PROBLEM TO SOLVE =>
Scan the entries for the word "banks" and report how many lines contain it, as a number with no other words.

LISTED RECORDS: Begin

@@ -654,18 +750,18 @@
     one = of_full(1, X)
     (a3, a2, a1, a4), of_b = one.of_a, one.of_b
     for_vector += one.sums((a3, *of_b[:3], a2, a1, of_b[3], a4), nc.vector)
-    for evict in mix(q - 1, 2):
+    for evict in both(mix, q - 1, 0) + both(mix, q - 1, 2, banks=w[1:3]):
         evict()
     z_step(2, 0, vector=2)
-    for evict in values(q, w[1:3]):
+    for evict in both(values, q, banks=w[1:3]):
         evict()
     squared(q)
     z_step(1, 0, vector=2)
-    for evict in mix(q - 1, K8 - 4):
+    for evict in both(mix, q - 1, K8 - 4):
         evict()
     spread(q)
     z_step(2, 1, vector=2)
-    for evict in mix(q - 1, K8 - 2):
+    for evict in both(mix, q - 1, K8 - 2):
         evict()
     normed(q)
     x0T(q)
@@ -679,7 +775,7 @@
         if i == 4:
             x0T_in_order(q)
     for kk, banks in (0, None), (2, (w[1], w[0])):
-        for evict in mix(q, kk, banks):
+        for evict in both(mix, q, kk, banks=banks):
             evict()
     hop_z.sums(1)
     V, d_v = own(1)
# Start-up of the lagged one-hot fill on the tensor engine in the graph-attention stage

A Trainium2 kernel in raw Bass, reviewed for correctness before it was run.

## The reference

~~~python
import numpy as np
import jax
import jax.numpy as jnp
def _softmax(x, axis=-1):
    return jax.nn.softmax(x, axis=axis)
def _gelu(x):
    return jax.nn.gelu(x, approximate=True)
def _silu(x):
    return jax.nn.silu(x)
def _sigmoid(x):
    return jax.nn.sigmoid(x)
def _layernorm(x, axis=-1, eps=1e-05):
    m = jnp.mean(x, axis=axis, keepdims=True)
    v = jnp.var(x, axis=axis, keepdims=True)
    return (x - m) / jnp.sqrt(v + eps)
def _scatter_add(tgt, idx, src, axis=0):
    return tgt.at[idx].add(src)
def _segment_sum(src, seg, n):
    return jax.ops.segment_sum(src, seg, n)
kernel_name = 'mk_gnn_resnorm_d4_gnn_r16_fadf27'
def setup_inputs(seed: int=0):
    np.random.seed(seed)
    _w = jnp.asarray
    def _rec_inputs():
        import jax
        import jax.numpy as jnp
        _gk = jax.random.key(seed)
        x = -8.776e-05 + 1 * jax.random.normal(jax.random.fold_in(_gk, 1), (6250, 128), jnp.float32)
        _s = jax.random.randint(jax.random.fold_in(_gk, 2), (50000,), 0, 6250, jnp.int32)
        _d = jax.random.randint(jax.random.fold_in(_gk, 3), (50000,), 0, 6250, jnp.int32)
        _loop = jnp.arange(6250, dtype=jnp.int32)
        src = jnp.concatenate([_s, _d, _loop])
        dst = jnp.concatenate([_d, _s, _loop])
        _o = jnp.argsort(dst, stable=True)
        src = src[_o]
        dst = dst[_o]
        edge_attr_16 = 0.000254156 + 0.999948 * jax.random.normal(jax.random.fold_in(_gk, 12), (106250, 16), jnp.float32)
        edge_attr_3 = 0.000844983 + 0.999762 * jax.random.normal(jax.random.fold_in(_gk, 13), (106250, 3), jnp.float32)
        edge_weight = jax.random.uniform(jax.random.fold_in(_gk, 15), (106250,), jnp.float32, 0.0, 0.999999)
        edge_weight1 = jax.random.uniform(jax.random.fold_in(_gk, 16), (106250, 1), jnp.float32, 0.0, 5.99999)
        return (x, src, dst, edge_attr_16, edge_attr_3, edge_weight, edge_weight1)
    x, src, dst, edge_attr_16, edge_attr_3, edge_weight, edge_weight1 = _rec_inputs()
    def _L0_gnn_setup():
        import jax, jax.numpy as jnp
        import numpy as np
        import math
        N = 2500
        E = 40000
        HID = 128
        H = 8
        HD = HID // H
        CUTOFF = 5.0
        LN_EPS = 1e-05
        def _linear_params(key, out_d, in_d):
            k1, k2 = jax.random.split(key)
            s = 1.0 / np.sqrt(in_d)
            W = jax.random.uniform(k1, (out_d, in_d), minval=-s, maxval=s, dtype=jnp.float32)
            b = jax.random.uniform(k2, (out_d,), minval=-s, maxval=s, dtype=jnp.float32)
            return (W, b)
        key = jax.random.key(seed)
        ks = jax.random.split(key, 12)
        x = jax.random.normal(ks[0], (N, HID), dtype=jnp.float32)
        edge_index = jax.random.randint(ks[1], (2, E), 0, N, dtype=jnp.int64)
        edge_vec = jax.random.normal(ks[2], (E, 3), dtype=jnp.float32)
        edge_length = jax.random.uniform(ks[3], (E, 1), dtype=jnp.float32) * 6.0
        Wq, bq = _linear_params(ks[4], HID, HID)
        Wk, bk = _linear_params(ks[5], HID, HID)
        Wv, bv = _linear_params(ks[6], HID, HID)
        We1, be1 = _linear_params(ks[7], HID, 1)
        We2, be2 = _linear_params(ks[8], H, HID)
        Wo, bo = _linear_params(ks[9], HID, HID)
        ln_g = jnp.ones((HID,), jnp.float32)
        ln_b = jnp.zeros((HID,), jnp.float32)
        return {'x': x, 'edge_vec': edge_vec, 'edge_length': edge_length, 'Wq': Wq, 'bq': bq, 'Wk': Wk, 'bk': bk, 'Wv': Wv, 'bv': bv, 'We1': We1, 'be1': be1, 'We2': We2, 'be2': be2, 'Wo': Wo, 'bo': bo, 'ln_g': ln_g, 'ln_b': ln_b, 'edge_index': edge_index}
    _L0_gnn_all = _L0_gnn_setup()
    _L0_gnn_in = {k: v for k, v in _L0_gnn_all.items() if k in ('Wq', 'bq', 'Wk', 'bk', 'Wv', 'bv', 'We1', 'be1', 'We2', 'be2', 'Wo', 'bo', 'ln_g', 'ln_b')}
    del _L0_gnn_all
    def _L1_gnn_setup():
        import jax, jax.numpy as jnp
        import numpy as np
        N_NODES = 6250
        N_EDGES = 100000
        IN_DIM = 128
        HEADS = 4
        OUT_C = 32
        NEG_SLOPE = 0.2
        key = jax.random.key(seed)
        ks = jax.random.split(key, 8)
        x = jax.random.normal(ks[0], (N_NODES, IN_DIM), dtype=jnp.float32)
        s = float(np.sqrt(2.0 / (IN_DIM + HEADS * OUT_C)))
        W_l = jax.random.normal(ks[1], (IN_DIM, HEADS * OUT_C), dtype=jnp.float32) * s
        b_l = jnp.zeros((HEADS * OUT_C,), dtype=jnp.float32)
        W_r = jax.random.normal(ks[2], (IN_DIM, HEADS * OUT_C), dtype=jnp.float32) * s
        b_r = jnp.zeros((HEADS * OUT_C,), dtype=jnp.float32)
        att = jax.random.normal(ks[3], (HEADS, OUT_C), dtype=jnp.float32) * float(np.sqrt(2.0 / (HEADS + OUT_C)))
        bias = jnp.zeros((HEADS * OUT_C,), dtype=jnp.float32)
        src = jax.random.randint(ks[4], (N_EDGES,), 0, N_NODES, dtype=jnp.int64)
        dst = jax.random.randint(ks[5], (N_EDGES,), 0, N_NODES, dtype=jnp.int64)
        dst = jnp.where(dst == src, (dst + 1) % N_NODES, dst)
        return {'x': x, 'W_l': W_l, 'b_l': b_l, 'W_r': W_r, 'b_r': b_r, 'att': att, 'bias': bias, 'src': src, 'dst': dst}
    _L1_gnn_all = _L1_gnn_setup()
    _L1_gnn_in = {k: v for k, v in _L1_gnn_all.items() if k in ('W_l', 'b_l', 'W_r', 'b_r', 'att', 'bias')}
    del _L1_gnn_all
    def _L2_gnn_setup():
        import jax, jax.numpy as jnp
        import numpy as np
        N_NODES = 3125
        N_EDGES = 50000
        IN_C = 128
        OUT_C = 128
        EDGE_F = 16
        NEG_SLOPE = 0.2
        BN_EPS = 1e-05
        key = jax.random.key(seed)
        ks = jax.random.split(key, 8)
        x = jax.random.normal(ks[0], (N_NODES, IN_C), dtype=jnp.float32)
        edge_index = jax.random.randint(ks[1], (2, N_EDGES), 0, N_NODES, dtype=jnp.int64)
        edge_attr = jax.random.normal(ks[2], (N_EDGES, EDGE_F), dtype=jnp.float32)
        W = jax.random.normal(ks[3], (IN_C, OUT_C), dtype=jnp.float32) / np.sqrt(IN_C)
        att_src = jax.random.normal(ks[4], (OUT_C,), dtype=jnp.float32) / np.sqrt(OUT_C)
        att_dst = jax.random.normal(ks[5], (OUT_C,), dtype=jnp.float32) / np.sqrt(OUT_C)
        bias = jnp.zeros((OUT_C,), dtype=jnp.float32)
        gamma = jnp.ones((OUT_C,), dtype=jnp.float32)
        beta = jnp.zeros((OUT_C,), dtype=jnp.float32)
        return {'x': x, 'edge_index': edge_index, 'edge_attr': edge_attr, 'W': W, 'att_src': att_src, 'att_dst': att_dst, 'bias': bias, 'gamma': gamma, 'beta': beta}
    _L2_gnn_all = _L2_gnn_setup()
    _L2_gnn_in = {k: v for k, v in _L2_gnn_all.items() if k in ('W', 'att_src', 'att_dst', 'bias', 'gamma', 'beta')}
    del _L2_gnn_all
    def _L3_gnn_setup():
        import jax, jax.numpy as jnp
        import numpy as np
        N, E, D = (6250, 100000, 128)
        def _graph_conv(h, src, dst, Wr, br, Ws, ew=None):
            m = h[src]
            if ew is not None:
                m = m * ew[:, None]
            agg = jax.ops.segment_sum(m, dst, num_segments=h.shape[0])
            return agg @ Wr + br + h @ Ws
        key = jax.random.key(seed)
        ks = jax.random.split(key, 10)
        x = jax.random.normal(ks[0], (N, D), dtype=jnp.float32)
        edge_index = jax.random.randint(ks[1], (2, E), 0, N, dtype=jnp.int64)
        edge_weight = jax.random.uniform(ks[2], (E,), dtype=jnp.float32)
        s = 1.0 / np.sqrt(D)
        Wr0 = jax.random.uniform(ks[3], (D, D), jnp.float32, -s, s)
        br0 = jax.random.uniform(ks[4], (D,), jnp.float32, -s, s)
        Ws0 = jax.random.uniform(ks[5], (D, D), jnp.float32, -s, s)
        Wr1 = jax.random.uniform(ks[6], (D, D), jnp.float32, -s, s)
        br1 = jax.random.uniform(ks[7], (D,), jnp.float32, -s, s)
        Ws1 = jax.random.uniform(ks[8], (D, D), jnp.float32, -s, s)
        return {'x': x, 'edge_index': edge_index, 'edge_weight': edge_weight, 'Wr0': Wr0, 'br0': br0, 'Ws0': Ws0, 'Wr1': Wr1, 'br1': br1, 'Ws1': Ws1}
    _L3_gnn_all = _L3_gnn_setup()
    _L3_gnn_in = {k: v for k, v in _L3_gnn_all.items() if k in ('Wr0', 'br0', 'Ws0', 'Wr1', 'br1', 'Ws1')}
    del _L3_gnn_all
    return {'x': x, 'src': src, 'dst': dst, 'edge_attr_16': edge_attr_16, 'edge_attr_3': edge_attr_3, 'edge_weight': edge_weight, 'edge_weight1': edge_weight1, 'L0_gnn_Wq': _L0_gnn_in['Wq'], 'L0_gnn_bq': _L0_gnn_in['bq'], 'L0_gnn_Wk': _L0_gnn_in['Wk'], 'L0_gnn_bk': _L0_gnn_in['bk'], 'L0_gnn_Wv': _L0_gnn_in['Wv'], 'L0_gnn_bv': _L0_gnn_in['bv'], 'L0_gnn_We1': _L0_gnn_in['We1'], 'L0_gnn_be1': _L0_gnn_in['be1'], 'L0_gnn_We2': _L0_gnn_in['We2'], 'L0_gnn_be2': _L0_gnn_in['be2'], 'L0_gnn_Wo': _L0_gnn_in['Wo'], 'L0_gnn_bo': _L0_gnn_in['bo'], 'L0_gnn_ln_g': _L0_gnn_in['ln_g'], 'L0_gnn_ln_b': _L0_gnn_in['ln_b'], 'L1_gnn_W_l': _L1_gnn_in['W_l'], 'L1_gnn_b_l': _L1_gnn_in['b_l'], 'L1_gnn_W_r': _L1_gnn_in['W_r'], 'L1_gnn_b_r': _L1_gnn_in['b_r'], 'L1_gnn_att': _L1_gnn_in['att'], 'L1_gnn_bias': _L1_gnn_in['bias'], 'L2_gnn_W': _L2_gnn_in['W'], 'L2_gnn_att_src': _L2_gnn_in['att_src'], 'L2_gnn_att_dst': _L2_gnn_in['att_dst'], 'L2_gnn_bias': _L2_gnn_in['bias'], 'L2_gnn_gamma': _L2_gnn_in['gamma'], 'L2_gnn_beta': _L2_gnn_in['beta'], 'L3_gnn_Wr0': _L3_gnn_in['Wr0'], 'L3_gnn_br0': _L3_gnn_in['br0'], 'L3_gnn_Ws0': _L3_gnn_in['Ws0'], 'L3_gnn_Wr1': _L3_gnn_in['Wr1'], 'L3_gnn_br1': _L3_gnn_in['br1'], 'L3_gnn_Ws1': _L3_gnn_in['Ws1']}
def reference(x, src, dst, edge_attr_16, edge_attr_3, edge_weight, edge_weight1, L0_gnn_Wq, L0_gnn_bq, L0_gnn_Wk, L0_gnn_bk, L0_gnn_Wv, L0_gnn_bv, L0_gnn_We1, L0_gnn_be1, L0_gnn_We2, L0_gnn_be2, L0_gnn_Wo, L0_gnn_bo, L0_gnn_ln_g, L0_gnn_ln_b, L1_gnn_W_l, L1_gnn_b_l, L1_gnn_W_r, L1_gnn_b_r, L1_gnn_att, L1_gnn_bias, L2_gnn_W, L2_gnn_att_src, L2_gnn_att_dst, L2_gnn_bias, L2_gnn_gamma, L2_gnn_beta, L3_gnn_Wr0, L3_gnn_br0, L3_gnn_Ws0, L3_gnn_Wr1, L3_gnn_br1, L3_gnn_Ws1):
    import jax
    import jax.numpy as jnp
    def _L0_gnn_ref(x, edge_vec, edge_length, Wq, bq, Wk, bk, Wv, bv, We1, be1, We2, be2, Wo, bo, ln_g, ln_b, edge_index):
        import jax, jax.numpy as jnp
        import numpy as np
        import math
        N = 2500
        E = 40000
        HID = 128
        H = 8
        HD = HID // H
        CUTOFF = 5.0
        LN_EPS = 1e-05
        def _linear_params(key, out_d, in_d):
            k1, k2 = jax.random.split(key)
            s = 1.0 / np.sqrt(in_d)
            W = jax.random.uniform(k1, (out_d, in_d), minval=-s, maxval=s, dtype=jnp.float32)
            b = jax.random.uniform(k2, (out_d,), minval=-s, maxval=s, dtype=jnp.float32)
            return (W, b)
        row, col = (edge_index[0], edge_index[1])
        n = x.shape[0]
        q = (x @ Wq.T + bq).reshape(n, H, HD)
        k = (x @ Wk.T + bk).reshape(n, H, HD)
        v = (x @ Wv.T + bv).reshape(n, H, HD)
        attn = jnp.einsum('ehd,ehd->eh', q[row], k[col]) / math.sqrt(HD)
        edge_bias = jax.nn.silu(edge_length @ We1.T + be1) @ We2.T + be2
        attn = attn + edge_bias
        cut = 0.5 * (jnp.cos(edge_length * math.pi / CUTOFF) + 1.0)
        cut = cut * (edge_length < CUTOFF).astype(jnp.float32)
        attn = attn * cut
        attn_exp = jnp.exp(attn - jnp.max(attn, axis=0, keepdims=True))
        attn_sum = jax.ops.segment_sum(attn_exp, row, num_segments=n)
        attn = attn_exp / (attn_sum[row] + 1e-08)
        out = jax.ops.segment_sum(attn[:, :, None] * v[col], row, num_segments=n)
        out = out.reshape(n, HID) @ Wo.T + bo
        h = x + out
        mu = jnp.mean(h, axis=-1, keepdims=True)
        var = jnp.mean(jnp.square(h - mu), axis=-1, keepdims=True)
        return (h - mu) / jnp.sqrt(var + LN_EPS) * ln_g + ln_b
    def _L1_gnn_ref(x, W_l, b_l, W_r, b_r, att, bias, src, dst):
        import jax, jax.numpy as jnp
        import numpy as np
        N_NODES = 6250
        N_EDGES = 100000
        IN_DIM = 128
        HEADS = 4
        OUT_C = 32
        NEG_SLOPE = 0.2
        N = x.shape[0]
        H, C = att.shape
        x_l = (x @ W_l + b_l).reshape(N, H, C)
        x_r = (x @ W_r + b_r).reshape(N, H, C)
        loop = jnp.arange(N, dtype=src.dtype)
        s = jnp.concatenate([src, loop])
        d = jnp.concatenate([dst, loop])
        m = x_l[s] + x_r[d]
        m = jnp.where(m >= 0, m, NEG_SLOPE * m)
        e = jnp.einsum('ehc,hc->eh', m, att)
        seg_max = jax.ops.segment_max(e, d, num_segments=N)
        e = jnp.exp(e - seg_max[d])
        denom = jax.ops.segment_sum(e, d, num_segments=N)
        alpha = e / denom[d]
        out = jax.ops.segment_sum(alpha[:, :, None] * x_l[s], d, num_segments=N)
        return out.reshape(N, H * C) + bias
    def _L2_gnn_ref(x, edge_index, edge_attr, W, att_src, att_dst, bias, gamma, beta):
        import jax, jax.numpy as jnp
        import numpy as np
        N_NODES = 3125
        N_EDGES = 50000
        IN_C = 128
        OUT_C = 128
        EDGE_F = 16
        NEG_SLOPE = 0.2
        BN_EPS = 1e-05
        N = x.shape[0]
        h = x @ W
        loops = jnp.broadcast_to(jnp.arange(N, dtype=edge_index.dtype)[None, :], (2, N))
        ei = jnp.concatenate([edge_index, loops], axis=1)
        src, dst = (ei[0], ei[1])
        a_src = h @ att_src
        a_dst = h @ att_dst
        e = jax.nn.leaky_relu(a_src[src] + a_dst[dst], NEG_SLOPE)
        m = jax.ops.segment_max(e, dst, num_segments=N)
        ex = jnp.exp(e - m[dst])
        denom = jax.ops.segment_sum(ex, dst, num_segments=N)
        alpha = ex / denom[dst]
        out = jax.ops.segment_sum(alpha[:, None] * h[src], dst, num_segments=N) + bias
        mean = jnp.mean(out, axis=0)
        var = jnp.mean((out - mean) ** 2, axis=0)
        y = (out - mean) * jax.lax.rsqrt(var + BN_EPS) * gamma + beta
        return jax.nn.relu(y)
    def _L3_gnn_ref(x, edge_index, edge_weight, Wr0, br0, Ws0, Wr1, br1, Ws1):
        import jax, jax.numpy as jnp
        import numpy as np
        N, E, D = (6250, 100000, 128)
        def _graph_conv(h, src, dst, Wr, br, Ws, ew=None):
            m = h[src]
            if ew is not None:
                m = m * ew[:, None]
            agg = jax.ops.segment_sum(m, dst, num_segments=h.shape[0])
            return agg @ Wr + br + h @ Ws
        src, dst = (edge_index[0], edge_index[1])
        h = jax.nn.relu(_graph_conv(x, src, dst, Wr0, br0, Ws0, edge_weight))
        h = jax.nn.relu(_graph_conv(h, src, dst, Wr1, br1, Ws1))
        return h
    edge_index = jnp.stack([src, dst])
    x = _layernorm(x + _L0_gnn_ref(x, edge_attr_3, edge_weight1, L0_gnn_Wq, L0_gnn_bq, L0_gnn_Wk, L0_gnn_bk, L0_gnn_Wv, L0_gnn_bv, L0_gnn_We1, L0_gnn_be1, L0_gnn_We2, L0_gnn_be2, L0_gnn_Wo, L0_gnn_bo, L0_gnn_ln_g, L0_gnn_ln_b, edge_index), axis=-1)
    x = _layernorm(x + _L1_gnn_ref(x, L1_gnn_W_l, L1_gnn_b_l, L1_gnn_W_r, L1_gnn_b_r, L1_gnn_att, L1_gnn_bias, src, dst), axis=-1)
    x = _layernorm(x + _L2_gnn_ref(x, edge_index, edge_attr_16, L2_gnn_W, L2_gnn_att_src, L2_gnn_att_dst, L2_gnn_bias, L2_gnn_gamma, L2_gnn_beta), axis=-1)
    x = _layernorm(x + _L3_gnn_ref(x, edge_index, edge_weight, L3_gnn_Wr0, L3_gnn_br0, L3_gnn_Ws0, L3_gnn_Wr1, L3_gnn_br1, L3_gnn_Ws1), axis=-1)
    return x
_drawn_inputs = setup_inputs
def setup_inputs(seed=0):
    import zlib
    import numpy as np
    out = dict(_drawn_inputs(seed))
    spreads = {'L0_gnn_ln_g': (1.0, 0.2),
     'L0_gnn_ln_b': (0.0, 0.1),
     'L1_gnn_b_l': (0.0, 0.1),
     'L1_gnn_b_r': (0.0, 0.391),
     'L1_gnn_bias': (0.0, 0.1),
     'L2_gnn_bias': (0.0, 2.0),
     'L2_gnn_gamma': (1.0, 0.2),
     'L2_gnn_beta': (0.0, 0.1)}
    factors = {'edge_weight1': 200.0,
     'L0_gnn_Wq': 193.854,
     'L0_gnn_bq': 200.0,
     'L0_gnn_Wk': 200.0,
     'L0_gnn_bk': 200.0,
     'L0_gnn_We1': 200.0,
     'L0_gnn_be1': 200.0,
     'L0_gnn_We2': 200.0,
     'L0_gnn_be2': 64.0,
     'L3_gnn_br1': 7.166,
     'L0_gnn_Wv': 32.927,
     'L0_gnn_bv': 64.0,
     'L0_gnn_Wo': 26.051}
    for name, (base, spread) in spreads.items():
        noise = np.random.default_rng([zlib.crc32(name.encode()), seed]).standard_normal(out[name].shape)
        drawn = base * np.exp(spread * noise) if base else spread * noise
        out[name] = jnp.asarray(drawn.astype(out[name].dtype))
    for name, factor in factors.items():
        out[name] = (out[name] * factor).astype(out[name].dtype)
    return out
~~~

LISTED RECORDS: End

FINAL ANSWER =>
5